Nate Gallant: Let's begin with something not to expect. You will find here no moral takes nor evaluation of the whirring cauldron of digital media. I don’t know how it should be fixed. But, as a human bound to the internet and experiencing its spillover into fleshy reality, I know that “content creation” is exhausting me, and itself.
By content creation I mean the use of highly delimited platforms of expression, designed to someone else’s specifications for the sake of profit, to create something that can be consumed the instant it is produced. Most social media is a formulaic means of endless production, commodifying individuality like coal being shoveled into a train engine. Not particularly desirable, is it? We are not facing a novel problem, however. Production versus consumption; bland entertainment versus the search for art, or the specificity of curiosity; inspiration versus banality — these are conflicts as old as media. Therefore, we can try to solve it, by experimenting and creating a new form.”
The Prism
Written by Gurwinder Bhogal, a British-Indian author with work featured in The Free Press, Areo, Quillette, The Humanist, and The Sunday Express.

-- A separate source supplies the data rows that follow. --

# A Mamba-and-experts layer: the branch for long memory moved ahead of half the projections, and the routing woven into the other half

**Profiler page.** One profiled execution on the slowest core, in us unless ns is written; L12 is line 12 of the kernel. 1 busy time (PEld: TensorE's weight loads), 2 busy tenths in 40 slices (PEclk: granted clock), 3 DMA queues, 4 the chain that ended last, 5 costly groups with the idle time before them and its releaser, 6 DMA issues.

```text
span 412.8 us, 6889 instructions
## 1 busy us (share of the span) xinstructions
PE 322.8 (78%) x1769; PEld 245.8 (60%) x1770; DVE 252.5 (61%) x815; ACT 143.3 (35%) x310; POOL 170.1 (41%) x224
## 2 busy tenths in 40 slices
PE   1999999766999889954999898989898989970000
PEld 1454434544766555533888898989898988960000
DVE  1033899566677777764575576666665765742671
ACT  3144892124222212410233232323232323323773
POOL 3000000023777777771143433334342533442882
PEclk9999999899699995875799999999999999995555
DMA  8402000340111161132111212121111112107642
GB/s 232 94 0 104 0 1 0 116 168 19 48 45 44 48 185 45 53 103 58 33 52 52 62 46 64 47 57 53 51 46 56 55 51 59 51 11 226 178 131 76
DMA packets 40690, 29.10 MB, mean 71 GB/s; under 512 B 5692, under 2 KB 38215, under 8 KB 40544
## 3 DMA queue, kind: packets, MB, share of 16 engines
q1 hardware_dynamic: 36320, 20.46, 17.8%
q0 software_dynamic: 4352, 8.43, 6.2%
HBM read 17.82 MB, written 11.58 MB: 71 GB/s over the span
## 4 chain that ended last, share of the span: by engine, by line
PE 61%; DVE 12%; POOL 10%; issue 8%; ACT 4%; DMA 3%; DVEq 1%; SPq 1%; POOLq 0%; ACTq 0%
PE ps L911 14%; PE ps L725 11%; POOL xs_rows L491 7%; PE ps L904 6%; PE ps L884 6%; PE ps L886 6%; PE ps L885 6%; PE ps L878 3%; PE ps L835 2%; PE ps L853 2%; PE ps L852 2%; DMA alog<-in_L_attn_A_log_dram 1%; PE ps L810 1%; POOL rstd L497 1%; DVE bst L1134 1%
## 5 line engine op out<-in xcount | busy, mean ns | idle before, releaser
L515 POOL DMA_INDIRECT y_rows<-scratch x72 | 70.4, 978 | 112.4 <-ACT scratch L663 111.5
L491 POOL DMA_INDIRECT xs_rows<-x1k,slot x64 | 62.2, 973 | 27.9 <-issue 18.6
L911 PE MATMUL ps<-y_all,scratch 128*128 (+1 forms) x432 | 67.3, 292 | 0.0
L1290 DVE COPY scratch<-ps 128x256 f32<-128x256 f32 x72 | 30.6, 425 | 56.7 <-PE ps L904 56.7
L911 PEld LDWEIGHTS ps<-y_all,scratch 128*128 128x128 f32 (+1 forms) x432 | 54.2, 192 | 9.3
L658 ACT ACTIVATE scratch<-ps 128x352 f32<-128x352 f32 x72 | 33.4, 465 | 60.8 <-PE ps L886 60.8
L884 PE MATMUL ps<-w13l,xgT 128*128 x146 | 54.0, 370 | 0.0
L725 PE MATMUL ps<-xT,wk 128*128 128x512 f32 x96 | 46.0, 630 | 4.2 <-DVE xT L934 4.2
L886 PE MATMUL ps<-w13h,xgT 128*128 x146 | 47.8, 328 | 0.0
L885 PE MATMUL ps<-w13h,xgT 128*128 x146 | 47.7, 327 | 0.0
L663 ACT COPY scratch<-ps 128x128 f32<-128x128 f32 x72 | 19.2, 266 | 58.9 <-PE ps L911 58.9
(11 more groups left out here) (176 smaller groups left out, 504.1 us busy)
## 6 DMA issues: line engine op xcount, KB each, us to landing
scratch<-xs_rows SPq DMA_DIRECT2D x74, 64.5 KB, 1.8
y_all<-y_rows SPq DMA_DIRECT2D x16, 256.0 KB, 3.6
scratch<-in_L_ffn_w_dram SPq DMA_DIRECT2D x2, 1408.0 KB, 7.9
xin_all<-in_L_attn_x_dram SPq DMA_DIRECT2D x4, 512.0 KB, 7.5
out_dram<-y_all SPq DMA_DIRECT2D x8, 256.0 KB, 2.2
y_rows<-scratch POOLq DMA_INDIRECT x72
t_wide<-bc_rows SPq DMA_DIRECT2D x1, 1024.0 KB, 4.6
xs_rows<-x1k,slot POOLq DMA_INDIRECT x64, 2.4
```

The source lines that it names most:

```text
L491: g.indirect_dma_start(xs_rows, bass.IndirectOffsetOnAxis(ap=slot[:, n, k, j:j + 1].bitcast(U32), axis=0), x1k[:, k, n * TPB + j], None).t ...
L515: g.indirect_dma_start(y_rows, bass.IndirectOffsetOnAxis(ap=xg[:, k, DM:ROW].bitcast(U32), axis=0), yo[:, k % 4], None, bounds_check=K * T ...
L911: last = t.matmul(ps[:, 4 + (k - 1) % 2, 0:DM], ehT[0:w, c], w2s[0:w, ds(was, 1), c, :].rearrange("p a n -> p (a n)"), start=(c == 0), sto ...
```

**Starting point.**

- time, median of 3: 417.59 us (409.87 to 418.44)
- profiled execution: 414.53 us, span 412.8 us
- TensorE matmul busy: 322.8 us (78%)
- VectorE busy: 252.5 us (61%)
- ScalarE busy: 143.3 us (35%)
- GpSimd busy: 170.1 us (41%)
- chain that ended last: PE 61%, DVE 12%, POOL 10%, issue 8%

“There may be no shortage of information, but there is a shortage of information about how to consume information, and how to act on it. Without this meta-knowledge, all the data in the world is of little use, because it'll be distorted by your biases, reshaped to fit your existing beliefs, and misapplied to rationalize your basest behaviours.
This information-hijacking is already widespread; instead of using data to grasp the truth, we're increasingly using it to distract ourselves from the truth, and the growing demand for delusion has begun to transform the internet itself, from a vast archive of human knowledge into a predatory amusement park that exploits our worst impulses.

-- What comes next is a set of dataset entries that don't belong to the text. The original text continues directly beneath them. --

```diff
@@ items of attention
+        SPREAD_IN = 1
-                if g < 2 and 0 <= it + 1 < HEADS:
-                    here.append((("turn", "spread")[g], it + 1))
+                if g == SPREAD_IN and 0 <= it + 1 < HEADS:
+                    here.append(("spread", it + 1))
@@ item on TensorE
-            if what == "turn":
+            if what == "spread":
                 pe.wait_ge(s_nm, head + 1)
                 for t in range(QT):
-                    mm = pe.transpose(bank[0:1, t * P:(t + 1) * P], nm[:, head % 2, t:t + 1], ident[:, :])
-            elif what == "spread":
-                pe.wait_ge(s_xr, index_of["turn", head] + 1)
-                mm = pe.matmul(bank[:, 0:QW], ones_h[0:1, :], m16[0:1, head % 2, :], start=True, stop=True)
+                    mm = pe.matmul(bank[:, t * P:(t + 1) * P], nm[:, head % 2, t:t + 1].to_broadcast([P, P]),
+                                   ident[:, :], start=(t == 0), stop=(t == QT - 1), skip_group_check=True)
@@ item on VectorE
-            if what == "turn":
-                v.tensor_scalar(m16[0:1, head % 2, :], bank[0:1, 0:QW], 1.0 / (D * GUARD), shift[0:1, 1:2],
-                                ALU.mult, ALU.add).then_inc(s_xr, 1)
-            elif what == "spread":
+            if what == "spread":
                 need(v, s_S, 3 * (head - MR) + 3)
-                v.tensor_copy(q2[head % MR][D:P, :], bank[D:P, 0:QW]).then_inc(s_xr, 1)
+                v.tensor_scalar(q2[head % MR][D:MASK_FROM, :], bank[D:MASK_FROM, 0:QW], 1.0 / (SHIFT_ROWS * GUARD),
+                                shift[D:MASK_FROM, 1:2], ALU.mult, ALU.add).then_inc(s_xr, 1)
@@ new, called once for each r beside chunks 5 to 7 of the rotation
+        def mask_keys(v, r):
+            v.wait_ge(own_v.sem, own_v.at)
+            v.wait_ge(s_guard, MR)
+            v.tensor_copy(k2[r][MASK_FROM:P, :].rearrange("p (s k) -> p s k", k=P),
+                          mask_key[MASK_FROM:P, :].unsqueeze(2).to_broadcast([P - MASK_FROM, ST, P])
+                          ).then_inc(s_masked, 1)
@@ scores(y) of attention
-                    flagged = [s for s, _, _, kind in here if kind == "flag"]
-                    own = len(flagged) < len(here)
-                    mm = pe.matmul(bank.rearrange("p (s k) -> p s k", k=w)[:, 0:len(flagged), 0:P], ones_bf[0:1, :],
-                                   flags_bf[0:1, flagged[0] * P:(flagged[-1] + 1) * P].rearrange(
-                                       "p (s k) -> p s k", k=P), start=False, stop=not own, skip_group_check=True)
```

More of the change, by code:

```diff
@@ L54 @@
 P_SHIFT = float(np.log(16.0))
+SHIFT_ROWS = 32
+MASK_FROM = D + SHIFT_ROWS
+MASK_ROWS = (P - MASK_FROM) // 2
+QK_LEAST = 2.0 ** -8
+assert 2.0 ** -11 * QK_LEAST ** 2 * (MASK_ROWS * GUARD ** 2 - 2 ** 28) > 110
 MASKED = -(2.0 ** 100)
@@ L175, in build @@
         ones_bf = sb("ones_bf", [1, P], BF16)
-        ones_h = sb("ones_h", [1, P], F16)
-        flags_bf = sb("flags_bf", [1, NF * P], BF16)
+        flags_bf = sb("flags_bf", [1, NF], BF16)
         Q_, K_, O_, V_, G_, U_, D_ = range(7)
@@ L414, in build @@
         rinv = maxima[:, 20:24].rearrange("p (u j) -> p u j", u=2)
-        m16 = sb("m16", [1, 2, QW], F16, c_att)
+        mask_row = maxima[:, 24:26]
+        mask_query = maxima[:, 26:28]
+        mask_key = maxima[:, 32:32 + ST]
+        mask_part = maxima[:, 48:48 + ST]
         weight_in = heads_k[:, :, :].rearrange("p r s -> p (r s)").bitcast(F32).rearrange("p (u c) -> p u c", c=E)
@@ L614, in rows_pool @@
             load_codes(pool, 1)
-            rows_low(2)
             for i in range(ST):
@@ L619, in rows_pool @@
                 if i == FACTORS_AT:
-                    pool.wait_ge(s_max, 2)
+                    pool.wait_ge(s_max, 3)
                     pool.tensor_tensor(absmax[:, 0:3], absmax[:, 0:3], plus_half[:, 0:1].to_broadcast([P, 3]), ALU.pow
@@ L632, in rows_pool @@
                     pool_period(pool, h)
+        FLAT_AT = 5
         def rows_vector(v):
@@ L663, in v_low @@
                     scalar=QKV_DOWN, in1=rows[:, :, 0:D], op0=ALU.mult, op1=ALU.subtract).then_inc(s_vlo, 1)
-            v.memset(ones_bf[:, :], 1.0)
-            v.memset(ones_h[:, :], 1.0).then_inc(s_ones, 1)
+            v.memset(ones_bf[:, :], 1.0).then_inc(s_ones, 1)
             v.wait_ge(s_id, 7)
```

The evidence is everywhere: in the corrosive tribalism that pervades social media, in the tawdry clickbait that fills once-reputable news outlets, in the conspiracy theories that gestate on message boards, and in the constant micro-manipulations by big tech companies to predict, control, and monetize our most primal behaviours.”
The Honest Broker
Written by Ted Gioia, a cultural critic, music historian, record producer, jazz pianist, and author of 12 books.

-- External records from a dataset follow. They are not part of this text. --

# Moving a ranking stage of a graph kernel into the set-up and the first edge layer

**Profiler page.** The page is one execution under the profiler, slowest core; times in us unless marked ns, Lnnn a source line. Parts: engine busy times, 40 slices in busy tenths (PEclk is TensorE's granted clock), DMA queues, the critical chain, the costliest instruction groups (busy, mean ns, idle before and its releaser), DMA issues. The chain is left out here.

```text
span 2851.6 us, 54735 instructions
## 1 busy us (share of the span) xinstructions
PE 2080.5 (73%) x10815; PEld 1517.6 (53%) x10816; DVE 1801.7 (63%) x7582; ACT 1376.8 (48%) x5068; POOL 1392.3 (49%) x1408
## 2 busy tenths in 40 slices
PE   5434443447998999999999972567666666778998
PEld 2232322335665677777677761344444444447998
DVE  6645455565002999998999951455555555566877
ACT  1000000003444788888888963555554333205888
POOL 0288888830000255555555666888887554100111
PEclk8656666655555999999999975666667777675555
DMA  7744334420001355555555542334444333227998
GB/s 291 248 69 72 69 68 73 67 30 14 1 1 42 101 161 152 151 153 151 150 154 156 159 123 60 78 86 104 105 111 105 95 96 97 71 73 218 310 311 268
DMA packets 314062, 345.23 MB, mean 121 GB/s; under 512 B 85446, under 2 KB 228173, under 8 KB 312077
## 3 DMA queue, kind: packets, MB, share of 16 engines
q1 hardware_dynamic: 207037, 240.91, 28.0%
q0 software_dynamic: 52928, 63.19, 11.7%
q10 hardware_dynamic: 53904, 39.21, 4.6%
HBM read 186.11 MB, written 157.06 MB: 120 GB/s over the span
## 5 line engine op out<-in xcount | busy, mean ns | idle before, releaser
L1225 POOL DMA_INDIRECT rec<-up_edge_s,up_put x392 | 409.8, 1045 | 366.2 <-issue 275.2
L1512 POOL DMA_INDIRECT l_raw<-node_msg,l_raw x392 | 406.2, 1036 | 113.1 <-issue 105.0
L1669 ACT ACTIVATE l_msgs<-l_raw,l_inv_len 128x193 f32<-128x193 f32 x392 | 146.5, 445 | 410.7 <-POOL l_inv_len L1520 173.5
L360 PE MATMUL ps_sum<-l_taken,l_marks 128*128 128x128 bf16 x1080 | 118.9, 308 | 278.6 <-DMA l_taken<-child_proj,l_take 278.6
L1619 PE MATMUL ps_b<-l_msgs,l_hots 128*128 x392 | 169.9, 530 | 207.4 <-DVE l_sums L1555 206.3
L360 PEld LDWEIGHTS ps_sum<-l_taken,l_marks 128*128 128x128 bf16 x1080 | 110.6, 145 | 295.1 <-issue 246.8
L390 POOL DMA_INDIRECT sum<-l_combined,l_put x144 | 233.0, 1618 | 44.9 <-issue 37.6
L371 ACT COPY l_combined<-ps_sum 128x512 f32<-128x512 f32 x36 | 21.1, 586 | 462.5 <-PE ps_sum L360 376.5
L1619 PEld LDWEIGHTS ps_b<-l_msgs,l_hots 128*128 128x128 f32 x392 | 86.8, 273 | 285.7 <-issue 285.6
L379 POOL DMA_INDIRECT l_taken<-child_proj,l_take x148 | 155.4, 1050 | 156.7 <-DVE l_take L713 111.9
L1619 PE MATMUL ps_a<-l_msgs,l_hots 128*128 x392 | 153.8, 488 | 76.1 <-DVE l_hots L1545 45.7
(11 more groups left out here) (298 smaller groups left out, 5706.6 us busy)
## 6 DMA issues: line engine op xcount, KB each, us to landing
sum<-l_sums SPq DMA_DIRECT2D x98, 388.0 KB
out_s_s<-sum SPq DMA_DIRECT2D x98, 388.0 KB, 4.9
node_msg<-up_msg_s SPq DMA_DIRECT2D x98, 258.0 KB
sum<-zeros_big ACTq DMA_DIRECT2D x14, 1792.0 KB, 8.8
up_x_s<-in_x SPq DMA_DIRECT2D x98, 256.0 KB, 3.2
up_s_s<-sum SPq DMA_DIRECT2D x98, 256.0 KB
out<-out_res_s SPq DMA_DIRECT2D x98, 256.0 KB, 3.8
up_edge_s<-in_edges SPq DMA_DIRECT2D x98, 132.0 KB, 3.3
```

“Newspapers have downsized their music and culture coverage to the point of near extinction. There once were full-time jazz writers at every major newspaper in the United States, but I doubt there’s even one left now. And the same is true of other categories of culture. Book reviews, concert reviews, and full-length culture features ought to be put on the endangered species list. And the few articles that get published have often been squeezed and downsized and sometimes dumbed-down too.
But even more, there’s a crisis of confidence. Sometimes I’m a little bit suspicious that reviewers have some other priority than building the reader’s trust and offering honest guidance. Maybe it’s more important for them to please an editor, or they’re writing to impress other critics, or make friends with musicians, or get tenure, or—well, who knows what they’re trying to do? But after getting guided to disappointing albums, books or films too many times, I’ve become far less trusting of the system. You probably have too.
So I made a vow to be the Honest Broker. I’m even adopting it as my official title. And though it seems like the most humble nickname imaginable—what could be more lowly than a mere broker in the grand world of music and culture?—it’s a role I take seriously.”